**Work order:** Restate word for word the entries below, starting with the line with "- Host: adds" and continuing through the line with "rounded to F16.". Include both of those lines and no others.

**Data items:**
+++++

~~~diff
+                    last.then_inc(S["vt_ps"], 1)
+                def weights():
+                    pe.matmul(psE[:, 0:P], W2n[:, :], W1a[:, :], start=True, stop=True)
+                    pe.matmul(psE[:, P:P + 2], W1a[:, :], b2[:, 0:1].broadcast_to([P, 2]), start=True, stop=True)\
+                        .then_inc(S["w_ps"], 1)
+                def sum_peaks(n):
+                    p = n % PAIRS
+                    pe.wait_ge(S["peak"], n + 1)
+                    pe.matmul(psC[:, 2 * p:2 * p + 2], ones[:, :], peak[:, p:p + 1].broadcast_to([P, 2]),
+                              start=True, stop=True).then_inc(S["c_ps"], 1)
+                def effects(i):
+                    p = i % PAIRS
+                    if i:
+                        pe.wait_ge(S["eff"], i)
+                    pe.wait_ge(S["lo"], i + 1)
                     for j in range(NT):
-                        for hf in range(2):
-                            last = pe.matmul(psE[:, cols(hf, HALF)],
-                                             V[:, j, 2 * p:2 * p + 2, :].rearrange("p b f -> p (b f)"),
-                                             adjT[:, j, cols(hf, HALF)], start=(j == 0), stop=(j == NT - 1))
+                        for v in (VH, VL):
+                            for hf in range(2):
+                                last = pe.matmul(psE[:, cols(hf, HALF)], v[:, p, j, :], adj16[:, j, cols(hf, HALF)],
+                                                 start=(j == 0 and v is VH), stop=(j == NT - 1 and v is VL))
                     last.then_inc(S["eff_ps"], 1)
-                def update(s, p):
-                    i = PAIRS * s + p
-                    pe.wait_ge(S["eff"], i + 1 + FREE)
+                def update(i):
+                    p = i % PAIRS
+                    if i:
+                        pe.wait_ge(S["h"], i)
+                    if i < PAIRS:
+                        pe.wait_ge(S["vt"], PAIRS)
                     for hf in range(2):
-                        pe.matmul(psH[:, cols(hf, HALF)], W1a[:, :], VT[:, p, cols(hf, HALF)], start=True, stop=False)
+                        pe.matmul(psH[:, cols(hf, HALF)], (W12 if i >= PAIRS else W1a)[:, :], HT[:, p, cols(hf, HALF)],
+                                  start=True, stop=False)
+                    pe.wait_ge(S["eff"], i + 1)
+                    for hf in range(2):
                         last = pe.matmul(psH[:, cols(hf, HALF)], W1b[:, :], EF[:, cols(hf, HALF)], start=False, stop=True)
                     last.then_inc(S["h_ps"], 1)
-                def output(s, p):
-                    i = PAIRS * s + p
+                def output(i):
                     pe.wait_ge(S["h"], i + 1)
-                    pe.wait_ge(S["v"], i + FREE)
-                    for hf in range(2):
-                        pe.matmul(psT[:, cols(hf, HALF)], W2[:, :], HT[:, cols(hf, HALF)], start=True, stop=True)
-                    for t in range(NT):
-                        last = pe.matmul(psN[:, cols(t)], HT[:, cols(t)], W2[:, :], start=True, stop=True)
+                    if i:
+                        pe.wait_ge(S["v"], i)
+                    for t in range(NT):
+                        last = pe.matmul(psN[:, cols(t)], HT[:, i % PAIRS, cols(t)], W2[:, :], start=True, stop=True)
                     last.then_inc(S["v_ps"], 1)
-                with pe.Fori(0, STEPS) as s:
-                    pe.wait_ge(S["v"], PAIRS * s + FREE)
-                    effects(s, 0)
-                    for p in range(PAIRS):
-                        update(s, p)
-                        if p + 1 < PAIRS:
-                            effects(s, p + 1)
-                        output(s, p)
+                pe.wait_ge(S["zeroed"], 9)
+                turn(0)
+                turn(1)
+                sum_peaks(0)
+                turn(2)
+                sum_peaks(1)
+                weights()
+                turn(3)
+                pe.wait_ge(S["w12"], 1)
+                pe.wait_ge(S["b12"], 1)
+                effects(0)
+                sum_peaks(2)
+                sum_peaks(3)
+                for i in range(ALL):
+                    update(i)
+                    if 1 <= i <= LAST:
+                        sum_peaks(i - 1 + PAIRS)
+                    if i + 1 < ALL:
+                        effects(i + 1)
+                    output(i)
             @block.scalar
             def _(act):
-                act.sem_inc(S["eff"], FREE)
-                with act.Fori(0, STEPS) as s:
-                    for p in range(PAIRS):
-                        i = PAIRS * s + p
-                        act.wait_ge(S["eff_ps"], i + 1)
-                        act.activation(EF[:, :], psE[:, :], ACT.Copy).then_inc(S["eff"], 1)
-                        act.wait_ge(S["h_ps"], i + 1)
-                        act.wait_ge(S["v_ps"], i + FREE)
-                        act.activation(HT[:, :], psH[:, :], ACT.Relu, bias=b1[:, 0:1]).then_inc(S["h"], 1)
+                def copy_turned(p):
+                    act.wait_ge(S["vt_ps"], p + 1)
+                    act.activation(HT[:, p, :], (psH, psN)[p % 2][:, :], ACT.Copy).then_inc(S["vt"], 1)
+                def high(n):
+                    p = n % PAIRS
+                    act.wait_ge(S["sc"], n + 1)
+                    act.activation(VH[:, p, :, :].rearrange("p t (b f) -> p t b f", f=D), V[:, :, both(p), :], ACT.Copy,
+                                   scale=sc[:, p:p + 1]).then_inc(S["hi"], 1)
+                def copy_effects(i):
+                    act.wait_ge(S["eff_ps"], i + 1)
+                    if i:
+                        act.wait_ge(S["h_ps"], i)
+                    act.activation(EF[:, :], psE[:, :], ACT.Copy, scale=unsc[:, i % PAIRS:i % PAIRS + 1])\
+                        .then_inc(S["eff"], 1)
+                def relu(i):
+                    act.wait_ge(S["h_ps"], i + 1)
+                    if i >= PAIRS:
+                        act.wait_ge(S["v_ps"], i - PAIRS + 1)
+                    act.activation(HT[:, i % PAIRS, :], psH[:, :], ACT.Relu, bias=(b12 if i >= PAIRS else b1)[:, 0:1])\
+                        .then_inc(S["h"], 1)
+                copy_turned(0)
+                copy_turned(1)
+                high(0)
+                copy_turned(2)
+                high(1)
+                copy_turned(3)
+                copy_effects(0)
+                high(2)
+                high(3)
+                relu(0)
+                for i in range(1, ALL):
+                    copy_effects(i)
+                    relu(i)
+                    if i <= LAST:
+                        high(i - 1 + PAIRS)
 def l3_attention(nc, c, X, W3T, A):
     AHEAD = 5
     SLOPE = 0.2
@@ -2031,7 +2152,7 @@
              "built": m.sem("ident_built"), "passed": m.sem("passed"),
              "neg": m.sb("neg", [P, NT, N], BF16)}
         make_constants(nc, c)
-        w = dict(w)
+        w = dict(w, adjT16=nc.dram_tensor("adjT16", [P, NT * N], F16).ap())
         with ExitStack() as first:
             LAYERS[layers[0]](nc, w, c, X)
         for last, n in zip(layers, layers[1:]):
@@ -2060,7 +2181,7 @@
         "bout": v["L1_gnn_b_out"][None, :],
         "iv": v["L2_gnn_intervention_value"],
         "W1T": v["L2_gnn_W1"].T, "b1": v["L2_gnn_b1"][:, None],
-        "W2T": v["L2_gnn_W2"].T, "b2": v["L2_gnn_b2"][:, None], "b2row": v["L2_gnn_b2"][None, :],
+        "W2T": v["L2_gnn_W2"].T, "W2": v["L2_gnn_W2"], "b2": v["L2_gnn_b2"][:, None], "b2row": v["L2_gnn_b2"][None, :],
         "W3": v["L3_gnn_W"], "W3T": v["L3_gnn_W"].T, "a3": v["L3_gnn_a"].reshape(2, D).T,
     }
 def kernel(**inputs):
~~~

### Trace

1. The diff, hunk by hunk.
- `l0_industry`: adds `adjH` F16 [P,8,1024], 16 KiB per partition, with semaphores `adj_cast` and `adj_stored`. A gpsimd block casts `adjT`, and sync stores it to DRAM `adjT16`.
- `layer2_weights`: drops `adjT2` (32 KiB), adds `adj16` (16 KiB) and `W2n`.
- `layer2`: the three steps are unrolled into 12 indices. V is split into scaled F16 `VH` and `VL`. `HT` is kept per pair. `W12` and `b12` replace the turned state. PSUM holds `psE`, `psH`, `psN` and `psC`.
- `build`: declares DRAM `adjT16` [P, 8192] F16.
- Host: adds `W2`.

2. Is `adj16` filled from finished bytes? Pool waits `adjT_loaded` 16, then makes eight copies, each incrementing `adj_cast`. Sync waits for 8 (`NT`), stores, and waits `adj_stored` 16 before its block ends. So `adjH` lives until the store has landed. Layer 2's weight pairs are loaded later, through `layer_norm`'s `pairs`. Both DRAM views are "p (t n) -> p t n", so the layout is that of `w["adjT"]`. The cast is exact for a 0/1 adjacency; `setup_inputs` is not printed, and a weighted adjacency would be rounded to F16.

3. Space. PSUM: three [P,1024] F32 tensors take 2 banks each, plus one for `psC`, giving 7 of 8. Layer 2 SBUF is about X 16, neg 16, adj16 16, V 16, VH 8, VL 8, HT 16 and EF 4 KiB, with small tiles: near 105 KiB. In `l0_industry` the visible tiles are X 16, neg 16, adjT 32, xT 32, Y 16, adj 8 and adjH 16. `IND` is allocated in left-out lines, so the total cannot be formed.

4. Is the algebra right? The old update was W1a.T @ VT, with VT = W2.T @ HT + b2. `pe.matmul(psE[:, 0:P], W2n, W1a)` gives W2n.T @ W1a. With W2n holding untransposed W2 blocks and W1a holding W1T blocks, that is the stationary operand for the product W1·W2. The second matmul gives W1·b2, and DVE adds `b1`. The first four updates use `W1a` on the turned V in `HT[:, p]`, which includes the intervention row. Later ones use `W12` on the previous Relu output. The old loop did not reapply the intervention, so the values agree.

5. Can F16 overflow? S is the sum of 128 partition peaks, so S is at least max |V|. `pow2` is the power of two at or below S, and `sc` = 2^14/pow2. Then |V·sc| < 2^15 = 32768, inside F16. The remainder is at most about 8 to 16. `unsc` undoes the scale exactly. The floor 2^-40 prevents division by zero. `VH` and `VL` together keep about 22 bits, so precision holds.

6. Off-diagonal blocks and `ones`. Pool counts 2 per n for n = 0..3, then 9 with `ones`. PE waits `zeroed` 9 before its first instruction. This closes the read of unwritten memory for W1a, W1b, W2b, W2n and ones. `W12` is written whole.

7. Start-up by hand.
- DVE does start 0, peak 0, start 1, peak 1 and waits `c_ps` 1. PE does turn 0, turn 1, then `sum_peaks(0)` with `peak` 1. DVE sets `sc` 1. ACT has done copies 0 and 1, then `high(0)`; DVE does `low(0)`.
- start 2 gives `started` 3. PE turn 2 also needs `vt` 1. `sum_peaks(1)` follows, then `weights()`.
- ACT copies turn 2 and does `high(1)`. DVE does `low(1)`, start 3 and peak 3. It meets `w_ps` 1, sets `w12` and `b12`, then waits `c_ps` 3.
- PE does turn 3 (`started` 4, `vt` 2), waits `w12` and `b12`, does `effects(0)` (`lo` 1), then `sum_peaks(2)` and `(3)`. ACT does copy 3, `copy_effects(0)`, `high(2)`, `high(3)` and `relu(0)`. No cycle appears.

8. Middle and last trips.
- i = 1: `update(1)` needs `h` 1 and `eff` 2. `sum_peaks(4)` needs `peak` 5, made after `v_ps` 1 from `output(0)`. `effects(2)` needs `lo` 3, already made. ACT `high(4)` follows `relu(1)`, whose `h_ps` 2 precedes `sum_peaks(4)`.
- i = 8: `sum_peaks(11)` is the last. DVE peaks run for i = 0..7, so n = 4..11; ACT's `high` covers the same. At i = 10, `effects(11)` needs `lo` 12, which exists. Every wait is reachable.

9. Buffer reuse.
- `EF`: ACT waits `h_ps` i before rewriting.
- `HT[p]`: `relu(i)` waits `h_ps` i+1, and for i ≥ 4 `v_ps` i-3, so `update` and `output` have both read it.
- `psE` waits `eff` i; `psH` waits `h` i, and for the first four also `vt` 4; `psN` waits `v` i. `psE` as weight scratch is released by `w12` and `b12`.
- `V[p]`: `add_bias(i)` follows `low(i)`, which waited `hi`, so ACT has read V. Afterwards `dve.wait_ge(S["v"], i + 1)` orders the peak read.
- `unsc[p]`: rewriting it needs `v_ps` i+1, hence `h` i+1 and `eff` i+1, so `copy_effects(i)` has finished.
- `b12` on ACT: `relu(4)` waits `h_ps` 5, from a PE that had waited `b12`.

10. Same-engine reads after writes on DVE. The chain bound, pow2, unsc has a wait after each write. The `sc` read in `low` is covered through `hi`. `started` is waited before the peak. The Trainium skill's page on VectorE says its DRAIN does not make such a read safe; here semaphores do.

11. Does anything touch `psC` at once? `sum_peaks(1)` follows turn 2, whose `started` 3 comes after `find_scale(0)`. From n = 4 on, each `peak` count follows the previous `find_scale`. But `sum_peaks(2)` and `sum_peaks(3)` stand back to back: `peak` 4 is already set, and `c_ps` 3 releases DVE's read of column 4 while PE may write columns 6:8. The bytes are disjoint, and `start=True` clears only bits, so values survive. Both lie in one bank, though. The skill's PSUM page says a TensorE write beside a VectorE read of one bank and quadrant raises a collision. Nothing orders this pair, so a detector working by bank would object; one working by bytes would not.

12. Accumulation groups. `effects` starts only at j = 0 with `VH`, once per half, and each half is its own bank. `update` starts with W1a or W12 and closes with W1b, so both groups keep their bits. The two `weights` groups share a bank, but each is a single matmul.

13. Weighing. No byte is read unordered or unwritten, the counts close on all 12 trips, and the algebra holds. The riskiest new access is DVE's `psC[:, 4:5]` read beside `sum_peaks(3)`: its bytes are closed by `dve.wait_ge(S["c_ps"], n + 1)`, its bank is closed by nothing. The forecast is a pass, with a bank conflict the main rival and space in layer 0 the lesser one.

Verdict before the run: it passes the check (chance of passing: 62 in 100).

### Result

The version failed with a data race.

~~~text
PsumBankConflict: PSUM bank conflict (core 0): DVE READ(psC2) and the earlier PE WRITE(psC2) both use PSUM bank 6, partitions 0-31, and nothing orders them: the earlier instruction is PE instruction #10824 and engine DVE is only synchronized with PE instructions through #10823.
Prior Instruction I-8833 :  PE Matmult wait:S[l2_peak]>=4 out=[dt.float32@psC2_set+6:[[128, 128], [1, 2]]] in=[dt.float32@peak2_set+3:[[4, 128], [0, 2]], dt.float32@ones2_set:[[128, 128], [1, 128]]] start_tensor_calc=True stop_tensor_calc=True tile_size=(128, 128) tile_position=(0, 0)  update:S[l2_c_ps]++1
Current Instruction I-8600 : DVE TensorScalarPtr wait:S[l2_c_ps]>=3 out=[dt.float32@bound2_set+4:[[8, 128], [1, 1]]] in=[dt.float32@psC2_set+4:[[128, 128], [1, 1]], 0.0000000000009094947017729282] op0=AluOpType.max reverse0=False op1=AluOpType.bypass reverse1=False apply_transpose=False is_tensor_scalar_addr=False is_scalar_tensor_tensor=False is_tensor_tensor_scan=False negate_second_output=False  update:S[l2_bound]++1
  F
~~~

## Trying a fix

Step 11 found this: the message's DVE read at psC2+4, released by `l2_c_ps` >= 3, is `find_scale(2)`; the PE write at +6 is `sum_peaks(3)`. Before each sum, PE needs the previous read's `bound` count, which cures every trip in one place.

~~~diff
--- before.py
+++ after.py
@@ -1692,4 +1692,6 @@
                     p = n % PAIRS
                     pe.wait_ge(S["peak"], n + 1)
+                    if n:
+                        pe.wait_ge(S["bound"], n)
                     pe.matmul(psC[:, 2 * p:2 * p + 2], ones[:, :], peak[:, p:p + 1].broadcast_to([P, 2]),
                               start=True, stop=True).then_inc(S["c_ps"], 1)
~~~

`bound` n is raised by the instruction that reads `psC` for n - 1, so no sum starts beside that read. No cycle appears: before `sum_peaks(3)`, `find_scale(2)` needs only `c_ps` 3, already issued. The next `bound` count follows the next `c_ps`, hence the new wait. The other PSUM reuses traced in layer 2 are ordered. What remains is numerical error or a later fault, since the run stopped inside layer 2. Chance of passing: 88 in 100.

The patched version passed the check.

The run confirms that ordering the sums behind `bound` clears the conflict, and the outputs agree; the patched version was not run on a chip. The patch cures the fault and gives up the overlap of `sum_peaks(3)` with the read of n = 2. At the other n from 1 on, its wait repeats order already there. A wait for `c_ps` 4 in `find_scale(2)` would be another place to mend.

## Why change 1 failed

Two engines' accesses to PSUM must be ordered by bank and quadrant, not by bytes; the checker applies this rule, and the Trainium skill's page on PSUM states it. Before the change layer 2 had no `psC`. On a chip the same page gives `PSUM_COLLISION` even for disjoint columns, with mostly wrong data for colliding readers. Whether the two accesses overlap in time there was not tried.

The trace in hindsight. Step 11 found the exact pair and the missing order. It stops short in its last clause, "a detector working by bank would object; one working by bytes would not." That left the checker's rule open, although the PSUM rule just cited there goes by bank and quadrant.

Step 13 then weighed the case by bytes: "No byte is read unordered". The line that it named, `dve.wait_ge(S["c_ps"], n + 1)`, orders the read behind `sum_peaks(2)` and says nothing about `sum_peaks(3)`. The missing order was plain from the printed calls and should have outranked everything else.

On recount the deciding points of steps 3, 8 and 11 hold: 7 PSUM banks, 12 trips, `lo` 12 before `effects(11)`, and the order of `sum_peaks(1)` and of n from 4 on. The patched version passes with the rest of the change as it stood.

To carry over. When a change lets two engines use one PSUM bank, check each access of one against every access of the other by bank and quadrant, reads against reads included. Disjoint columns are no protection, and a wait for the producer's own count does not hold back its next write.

+++++

**Reply to the task:**
- Host: adds `W2`.

2. Is `adj16` filled from finished bytes? Pool waits `adjT_loaded` 16, then makes eight copies, each incrementing `adj_cast`. Sync waits for 8 (`NT`), stores, and waits `adj_stored` 16 before its block ends. So `adjH` lives until the store has landed. Layer 2's weight pairs are loaded later, through `layer_norm`'s `pairs`. Both DRAM views are "p (t n) -> p t n", so the layout is that of `w["adjT"]`. The cast is exact for a 0/1 adjacency; `setup_inputs` is not printed, and a weighted adjacency would be rounded to F16.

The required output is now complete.